Because of the high-impedance nature of the output signal generated by charge mode transducers, several important precautionary measures should be followed. Use special low-noise coaxial cable between the transducer and the charge amplifier. This cable is specially treated to reduce triboelectric (motion induced) noise effects. Also, always maintain high insulation resistance of the transducer, cabling, and connectors. To insure high insulation resistance, all components must be kept dry and clean.

Figure 4-5. Typical piezoelectric transducer, cable, and charge amp.

The last type of signal conditioning to be discussed in this section is zero shifting, commonly referred to as offset. This involves providing a DC bias, either positive or negative, usually along with amplification, to the transducer signal. As simplistic as this method is, it is used throughout the instrumentation community to optimize the transducer signal for data acquisition.

4.3 Filtering

Entire textbooks and courses have been dedicated to this vast topic. Filters in this context are used as frequency-selective signal conditioners. Filtering is used to transmit wanted and attenuate unwanted frequency content in the measurement signal. They reduce the amount of noise outside of the data bandwidth and can also be used to “select” certain bands of

frequencies. Filtering is always used for analog signals when digitization is done. By nature, instrumentation systems are band-limited. Filtering controls where the band limiting occurs.

In any instrumentation system, there are two distinct and separate reasons for capturing the data. Either you want the frequency content of the waveform or you want the waveform itself. Filtering for frequency content is much easier. The instrumentation engineer must satisfy two requirements:

a. All frequencies of interest must lie in the flat portion of the filter transfer function (flat amplitude response)

b.
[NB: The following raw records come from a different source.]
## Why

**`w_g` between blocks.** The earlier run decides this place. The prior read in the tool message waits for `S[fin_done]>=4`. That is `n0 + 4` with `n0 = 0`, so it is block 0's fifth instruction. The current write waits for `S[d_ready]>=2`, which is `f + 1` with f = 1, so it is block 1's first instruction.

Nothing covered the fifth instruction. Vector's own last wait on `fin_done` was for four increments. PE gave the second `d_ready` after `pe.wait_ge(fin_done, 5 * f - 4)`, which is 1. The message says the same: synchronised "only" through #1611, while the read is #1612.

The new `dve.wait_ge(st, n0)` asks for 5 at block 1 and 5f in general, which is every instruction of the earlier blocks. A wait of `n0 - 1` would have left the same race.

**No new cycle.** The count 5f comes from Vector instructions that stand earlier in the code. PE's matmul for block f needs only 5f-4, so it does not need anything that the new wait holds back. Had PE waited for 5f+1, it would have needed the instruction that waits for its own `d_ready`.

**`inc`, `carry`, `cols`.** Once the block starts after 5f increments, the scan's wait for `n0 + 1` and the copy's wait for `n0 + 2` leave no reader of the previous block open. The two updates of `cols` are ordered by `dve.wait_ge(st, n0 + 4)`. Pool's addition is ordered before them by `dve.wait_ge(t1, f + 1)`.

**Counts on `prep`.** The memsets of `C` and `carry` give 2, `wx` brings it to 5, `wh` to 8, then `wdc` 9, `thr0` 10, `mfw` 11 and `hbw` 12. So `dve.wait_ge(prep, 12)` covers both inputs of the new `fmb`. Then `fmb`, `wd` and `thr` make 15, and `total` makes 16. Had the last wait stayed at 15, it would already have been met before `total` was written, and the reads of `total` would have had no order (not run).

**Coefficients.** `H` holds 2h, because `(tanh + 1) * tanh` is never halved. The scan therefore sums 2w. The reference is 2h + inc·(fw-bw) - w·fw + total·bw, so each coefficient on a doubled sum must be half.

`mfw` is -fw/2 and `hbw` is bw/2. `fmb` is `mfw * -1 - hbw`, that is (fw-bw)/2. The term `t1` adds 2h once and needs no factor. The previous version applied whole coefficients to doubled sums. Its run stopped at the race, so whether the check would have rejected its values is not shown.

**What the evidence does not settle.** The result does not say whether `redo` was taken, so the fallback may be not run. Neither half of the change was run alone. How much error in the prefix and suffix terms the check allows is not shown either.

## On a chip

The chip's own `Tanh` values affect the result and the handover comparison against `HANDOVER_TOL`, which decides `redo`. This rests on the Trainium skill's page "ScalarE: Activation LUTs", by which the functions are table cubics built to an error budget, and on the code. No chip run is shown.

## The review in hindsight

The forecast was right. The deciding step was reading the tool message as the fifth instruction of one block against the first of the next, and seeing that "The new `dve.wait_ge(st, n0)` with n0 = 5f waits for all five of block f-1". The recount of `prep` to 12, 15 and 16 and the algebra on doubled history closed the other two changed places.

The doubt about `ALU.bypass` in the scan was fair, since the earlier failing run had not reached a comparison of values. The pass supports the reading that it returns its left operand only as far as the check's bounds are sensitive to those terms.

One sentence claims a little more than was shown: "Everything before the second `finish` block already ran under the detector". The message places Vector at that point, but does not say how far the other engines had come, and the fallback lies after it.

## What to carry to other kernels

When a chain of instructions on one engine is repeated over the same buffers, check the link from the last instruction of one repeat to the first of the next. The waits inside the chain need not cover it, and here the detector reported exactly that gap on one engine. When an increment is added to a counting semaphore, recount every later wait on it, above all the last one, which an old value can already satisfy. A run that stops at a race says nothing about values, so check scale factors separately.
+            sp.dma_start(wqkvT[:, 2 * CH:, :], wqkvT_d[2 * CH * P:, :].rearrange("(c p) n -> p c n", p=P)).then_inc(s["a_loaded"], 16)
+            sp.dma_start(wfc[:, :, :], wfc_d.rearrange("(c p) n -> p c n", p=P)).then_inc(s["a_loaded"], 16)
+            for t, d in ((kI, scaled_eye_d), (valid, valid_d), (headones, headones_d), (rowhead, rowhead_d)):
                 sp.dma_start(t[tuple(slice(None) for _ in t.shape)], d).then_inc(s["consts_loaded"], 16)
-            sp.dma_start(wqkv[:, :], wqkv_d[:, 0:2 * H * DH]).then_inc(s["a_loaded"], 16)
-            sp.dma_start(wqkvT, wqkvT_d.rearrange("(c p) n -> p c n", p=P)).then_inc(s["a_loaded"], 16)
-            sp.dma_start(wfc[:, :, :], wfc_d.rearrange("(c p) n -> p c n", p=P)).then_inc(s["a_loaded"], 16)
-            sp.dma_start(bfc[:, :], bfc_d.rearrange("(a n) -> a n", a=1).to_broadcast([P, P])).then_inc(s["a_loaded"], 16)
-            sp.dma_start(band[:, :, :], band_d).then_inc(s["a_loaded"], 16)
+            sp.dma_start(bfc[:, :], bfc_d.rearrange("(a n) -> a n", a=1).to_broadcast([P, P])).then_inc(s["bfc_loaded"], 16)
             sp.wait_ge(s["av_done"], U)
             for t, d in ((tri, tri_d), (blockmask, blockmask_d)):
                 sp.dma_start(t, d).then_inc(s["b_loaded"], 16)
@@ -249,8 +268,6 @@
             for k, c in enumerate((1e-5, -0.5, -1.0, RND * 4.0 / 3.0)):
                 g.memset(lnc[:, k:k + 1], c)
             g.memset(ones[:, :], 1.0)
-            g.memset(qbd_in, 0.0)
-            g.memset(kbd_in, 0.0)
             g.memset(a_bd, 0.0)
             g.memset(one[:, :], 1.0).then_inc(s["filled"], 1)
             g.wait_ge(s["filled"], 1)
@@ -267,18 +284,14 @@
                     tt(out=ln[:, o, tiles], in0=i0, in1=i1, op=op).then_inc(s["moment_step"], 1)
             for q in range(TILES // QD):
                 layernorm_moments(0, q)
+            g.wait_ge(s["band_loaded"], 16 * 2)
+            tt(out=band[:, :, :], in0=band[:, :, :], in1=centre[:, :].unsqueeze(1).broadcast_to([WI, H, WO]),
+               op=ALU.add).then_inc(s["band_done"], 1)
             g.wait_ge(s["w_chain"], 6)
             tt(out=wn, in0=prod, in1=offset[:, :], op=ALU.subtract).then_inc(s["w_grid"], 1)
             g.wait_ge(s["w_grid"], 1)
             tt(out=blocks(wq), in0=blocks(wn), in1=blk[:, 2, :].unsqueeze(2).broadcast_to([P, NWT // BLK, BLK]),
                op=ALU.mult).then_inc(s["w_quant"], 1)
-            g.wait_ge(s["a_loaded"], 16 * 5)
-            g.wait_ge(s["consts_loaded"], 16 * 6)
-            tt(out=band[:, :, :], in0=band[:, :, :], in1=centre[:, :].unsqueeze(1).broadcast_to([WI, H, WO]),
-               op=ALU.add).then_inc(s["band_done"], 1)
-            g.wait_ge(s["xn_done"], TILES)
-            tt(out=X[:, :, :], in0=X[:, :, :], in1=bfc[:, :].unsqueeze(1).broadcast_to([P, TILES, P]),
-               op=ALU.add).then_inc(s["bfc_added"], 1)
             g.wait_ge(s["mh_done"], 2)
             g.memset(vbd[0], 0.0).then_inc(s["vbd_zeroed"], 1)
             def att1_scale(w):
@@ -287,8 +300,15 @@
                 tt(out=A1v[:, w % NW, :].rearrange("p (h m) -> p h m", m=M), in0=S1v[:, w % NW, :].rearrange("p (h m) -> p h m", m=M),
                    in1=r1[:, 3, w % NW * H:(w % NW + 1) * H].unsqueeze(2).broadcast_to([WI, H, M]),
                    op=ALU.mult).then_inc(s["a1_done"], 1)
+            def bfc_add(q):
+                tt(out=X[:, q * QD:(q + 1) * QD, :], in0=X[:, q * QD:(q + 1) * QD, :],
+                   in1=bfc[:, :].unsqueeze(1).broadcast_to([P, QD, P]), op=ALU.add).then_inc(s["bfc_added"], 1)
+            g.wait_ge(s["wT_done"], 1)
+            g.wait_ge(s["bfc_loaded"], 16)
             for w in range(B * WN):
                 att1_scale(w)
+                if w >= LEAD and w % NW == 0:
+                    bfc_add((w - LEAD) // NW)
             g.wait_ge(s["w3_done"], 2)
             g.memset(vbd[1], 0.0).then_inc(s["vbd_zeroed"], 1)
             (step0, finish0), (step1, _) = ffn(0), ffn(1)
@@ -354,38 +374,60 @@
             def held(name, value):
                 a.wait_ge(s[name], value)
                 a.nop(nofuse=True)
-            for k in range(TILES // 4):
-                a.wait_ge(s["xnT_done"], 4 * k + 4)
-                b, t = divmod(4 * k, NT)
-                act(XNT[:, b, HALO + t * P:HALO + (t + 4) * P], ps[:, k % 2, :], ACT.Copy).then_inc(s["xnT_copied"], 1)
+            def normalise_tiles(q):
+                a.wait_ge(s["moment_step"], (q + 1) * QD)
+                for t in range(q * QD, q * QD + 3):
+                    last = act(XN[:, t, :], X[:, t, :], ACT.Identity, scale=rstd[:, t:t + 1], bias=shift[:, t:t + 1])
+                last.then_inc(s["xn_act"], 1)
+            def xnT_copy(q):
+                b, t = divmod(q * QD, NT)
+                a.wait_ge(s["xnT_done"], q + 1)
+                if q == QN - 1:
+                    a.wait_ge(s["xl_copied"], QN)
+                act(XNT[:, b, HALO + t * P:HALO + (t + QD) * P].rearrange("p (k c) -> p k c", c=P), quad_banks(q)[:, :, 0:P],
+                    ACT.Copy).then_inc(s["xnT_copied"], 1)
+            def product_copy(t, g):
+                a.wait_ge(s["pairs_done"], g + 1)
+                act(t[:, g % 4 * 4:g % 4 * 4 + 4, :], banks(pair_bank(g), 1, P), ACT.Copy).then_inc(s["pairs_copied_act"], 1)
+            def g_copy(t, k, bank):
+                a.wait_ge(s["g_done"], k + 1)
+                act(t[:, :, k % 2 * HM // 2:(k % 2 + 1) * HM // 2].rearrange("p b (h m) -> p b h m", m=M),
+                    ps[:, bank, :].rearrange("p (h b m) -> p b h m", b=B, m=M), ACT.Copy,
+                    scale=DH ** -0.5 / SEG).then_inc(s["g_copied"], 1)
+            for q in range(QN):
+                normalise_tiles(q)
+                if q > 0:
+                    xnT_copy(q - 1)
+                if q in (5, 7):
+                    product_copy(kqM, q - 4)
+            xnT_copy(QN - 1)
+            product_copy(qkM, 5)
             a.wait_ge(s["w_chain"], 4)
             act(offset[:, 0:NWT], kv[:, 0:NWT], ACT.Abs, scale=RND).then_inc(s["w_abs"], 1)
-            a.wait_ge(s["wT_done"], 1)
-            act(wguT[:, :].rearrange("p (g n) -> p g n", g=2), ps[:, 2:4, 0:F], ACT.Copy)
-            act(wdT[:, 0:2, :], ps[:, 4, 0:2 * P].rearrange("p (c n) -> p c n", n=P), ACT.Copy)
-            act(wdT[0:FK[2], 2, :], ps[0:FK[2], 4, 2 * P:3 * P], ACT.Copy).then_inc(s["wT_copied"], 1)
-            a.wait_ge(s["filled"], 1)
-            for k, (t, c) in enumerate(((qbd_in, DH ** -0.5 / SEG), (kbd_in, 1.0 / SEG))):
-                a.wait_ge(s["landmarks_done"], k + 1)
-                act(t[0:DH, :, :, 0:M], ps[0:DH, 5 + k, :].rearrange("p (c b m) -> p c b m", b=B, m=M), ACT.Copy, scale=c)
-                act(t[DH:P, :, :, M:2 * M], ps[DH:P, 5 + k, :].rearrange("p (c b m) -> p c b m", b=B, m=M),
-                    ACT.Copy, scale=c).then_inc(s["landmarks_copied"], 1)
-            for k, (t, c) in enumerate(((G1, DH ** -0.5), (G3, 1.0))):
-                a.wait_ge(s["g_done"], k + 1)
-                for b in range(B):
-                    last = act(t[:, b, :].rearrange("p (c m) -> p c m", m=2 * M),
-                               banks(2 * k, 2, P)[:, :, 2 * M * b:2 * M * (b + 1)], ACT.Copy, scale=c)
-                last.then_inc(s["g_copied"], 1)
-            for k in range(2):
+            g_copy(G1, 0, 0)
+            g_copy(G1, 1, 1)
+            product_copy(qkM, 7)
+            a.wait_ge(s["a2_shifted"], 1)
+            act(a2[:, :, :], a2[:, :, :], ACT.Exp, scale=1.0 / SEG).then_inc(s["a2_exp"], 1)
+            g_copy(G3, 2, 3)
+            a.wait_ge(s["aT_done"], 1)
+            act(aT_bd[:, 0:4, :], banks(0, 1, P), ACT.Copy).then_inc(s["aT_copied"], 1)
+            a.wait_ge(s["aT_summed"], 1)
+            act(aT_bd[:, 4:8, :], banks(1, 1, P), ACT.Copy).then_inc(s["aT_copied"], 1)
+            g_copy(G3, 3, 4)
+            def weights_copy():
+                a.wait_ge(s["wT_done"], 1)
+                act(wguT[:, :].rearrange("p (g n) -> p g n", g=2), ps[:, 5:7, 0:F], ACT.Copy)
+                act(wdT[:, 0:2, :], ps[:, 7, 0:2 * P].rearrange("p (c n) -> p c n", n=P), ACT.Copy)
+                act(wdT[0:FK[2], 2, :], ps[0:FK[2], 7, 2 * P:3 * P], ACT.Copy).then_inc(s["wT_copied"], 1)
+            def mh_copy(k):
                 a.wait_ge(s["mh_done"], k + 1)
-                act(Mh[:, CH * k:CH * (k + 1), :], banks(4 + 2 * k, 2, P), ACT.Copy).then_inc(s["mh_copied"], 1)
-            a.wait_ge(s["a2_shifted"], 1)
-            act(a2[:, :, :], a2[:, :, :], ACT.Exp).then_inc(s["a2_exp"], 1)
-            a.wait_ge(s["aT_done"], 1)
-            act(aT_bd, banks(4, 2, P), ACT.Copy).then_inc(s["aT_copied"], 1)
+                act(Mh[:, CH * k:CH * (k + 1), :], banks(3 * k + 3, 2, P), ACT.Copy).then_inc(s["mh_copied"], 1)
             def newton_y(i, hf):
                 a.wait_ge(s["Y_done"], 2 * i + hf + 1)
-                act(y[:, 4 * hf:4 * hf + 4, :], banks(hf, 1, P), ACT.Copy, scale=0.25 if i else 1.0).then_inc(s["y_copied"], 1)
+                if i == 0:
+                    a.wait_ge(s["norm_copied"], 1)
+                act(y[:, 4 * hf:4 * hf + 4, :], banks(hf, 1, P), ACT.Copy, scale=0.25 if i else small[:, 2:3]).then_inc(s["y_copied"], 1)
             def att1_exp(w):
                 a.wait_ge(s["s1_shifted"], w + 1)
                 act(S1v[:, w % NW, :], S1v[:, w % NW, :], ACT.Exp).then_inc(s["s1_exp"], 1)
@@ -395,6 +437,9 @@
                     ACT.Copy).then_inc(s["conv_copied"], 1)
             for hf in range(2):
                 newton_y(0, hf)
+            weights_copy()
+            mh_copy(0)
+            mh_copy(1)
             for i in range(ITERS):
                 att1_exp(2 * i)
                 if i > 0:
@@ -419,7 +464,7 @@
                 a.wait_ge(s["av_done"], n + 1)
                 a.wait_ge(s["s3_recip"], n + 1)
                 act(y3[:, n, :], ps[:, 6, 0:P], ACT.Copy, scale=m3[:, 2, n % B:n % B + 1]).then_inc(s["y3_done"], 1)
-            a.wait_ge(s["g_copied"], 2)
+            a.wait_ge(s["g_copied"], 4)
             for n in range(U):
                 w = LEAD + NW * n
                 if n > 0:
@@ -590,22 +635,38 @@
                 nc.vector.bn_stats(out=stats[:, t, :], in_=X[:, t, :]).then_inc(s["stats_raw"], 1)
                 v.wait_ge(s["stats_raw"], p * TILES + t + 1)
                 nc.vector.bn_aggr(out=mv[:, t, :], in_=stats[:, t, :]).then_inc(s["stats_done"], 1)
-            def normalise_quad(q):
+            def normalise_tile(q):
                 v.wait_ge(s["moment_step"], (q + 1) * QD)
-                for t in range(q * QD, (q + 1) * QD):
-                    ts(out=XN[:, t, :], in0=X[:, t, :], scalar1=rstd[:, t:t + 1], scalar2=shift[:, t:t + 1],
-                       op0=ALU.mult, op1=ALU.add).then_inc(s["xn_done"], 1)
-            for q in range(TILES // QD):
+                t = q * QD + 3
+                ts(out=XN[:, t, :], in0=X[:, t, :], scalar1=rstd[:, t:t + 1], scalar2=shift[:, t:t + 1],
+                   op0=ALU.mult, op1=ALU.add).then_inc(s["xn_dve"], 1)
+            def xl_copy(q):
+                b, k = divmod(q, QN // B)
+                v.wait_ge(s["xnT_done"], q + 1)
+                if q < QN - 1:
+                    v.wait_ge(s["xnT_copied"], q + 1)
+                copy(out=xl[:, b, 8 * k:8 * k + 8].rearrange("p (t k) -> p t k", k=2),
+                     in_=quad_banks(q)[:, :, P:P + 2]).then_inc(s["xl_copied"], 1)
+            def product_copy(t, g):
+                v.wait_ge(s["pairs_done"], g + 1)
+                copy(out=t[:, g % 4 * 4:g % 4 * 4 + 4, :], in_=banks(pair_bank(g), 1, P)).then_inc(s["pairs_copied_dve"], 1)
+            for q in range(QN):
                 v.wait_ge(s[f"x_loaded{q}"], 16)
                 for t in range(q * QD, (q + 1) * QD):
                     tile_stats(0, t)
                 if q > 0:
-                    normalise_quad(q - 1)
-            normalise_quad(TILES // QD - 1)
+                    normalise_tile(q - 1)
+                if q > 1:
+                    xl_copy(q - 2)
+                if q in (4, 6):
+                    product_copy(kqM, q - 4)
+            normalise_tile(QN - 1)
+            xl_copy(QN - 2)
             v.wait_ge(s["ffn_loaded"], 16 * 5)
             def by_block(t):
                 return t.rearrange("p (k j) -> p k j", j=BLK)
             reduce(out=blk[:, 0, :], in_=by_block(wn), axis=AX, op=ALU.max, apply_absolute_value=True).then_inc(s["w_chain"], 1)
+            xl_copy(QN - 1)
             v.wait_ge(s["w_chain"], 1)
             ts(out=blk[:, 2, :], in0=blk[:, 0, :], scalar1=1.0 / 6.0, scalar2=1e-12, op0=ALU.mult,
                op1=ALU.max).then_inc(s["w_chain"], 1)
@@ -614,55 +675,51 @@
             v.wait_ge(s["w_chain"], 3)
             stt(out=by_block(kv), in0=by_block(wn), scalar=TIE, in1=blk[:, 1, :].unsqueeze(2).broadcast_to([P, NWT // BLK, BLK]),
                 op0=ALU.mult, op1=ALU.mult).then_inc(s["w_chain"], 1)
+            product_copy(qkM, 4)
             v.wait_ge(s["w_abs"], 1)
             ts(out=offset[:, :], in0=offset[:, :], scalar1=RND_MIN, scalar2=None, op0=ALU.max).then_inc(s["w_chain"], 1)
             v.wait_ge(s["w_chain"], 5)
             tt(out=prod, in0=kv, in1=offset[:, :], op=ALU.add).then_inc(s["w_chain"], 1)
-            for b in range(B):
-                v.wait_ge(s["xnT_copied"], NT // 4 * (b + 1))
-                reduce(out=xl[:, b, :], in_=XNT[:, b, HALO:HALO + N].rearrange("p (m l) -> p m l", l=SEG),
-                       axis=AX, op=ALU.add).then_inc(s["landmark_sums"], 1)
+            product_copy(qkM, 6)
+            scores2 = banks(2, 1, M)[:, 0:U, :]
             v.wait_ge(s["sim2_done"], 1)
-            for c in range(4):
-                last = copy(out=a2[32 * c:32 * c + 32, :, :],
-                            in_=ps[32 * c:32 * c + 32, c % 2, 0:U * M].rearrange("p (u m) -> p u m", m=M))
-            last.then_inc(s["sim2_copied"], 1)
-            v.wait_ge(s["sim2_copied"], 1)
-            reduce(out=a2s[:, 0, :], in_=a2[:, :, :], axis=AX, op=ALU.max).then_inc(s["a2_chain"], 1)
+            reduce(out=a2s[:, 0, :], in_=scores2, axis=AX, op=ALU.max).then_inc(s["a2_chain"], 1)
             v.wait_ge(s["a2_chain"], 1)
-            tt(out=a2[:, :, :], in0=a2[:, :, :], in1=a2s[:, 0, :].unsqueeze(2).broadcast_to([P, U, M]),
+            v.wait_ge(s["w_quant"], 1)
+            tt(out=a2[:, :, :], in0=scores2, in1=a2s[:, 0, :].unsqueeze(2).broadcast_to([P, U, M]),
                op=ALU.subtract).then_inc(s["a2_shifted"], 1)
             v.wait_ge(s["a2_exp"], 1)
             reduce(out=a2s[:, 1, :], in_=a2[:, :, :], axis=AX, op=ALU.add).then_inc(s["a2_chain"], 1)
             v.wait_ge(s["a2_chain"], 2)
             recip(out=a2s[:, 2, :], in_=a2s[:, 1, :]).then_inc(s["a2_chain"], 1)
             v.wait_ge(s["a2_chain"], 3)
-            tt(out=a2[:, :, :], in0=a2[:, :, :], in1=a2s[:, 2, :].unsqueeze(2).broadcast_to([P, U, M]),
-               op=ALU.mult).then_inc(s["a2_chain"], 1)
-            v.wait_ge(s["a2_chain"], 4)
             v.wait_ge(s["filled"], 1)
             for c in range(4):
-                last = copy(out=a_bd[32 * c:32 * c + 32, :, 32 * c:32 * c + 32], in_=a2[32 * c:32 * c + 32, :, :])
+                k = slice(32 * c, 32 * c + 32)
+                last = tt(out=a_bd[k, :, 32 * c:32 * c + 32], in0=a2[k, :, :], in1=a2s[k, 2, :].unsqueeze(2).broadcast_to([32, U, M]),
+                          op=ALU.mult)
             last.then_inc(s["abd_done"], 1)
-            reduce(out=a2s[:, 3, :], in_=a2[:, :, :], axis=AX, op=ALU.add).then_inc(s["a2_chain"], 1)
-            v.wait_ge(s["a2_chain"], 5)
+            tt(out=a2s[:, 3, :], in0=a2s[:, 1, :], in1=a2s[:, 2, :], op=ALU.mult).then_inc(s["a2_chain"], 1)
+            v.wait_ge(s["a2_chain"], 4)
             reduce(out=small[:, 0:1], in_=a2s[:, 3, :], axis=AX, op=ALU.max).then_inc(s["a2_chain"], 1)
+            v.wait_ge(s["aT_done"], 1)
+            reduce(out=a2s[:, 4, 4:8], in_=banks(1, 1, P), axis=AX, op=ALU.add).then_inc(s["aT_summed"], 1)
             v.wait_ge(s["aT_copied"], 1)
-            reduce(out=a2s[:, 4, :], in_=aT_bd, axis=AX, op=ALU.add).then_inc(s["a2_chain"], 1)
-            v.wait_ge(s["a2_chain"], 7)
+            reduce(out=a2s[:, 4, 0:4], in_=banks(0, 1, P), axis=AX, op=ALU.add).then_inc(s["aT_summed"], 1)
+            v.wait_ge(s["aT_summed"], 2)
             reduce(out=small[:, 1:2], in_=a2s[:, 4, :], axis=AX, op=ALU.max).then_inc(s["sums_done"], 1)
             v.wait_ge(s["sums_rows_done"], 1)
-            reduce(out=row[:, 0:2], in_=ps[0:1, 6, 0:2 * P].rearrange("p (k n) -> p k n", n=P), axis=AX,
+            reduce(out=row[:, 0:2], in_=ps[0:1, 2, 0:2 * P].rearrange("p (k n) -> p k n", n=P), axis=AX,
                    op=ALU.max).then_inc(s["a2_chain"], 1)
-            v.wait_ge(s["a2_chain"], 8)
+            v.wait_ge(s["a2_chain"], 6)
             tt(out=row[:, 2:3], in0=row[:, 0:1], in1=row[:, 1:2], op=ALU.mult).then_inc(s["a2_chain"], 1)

All amplitudes must lie in the linear range of the instrumentation system’s transfer function (input/output linearity)

c. In order to reproduce the waveform, a third criteria is added: All frequencies must lie in the linear phase portion of the instrumentation system’s transfer function (linear phase response).

a. Low pass. As their name suggests, low-pass filters pass frequencies below their

cut-off value.

b. High pass. High-pass filters pass frequencies above their cut-of frequency.

c. Band-pass. Band-pass filters pass frequencies within a given band.

d. Band reject. Band reject filters reject frequencies within a given band.

There are ideal filters, which are nice to talk about, and there are practical filters that we have to use. Practical filters will provide attenuation in the stop-band but will subject the signal to attenuation, ripple, phase-shift, or delay in the pass-band. There are two general guidelines when dealing with practical filters:

a. The closer the practical filter’s amplitude response approximates the ideal filter’s amplitude response, the less linear will be the practical filter’s phase response.

b. Conversely, a practical filter with an optimized linear phase response will have a less than ideal (not flat) amplitude response.

Therefore, we have two major categories of filters; there are filters with optimized amplitude response and there are filters with optimized phase response.

Filters lumped in the amplitude category include Butterworth, Bessel, Chebychev and Cauer or elliptical filters. Butterworth filters exhibit no pass-band ripple but have a roll-off characteristic (expressed in dB/decade of frequency) that is not as steep as other filters.

Chebychev filters do have a steeper roll-off characteristic than Butterworth filters but they do introduce pass-band ripple. For steep roll-off characteristics, elliptical filters are the choice at the expense of pass-band ripple and stop-band ripple. Bessel filters are considered to provide linear phase response and little delay distortion in the pass-band. In the end, the characteristic of the signal to be filtered will determine which type of filter to use.